2. Related Work We briefly review existing literature relevant to physical bullying detection and behavior classification in child-robot interactions.

2.1. Bullying Detection While little research has been conducted on the automatic detection of physical bullying behaviors specifically, related topics, such as human aggression and violence detection, have been explored. As a result, detection methods have been applied to a variety of domains, including the detection of aggressive behaviors by the elderly [5], violent human behavior in crowds [10], fight scenes in sports videos [14], violence in movies [1], [6], and physical bullying roleplayed by adults [26], [27]. Research in classifying aggression or violence has primarily focused on feature representations of RGB videos. For example, Chen et al. [5] studied binary motion descriptors in their classification of aggression in elderly, Nievas et al. [14] used motion space-invariant feature transform and space-time interest points in classifying hockey fights, Hassner et al. [10] used flow vector descriptors in their classification of crowd violence, and Ye et al. [26], [27] used acceleration and gyro data for role-played bullying detection.

Classification of aggressive behavior has also been studied on depth camera (RGB-D) videos in various forms. As surveyed by Zhang et al. [29], many RGB-D datasets consist of one or more aggressive behaviors, such as punching, kicking, pushing, and throwing. Furthermore, many of these datasets are widely used in action recognition experiments with novel feature representation or computational models; however, none of these datasets consist solely of aggressive behaviors, and none of these datasets involve child actors. In the context of our study, bullying detection is the detection of a subset of physical children’s behaviors that are described as bullying in social science literature. Specifically, studies have found that intentional physical or emotional abuse, such as hitting, kicking, and pointing directed toward a victim from a person of greater power or strength is considered bullying [4], [16], [17], [19], [21]. These gestures can be observed from RGB-D data in the form of skeletons, making them the basis for our detection method.
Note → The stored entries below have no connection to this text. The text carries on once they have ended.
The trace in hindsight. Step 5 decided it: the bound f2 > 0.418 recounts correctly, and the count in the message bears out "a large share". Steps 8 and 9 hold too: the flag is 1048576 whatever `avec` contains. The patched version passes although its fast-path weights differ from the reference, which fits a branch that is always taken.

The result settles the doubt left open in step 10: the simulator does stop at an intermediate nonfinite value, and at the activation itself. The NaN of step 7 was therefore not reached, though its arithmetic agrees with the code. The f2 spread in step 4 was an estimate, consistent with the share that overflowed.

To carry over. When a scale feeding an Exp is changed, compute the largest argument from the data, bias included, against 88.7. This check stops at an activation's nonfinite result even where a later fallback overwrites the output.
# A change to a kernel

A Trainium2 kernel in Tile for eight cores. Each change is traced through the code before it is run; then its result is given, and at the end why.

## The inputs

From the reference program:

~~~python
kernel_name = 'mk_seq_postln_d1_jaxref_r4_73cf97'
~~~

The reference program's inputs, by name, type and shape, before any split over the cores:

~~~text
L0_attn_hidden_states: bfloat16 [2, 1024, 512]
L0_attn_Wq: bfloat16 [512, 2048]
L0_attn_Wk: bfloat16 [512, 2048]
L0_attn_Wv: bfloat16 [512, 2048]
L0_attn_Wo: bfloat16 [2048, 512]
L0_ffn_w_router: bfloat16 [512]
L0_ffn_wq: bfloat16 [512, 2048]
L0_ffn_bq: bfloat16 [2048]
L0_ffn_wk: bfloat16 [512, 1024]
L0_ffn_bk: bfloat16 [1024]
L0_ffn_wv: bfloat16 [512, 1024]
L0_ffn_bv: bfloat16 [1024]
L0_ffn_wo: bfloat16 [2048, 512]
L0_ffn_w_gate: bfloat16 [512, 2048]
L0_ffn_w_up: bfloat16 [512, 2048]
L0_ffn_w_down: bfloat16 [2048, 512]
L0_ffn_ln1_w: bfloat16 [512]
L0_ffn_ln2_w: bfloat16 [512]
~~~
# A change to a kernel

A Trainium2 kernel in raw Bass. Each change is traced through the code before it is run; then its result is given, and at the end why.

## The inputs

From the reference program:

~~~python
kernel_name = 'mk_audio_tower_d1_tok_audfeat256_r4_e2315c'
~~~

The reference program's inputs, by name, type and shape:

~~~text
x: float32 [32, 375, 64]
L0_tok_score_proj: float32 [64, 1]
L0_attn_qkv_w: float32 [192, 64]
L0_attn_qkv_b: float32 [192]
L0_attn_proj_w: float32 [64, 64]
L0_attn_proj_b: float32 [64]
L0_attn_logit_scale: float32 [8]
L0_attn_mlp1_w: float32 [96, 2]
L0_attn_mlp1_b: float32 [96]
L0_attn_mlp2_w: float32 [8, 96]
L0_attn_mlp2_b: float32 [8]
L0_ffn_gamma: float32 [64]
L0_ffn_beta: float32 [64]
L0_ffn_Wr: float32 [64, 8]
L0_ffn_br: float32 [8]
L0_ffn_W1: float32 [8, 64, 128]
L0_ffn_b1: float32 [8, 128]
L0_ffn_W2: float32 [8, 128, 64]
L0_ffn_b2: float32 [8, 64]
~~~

2.2. Classification of Behaviors in Child-Robot Interactions

Limited research to date has been conducted on the data collection and automatic classification of children’s behaviors in child-robot interactions. We describe several notable studies in this domain. Leite et al. [12] studied and classified the nonverbal behaviors that children show when they disengage from social interactions with robots. The setting of the study is similar to ours, but we classify nonverbal behaviors when children bully a robot. In that study, data used to model disengagement were collected from child-robot interaction studies primarily in the form of videos, which were handannotated and processed with a facial tracking algorithm for features of children’s behaviors. Support Vector Machines were used to classify and rank the most discriminative features of disengagement. Strohkorb et al. [22] recorded a group of children interacting with robots using a tablet device to identify dominant behavior of one child over the others. Video data of childrobot interactions were recorded and hand-annotated for features including gaze, utterance, and gestures, then used to model social dominance. Logistic Regression and Support Vector Machines were used for classification. The appearance of the robots was designed to engage the children in the child-robot interactions, similar to our choice of using a humanoid robot. In contrast to those works, we study the recognition of children’s bullying behaviors by taking into account the temporal component of human movement. Hence, we apply sequence classifiers to our task of detecting children’s bullying behaviors.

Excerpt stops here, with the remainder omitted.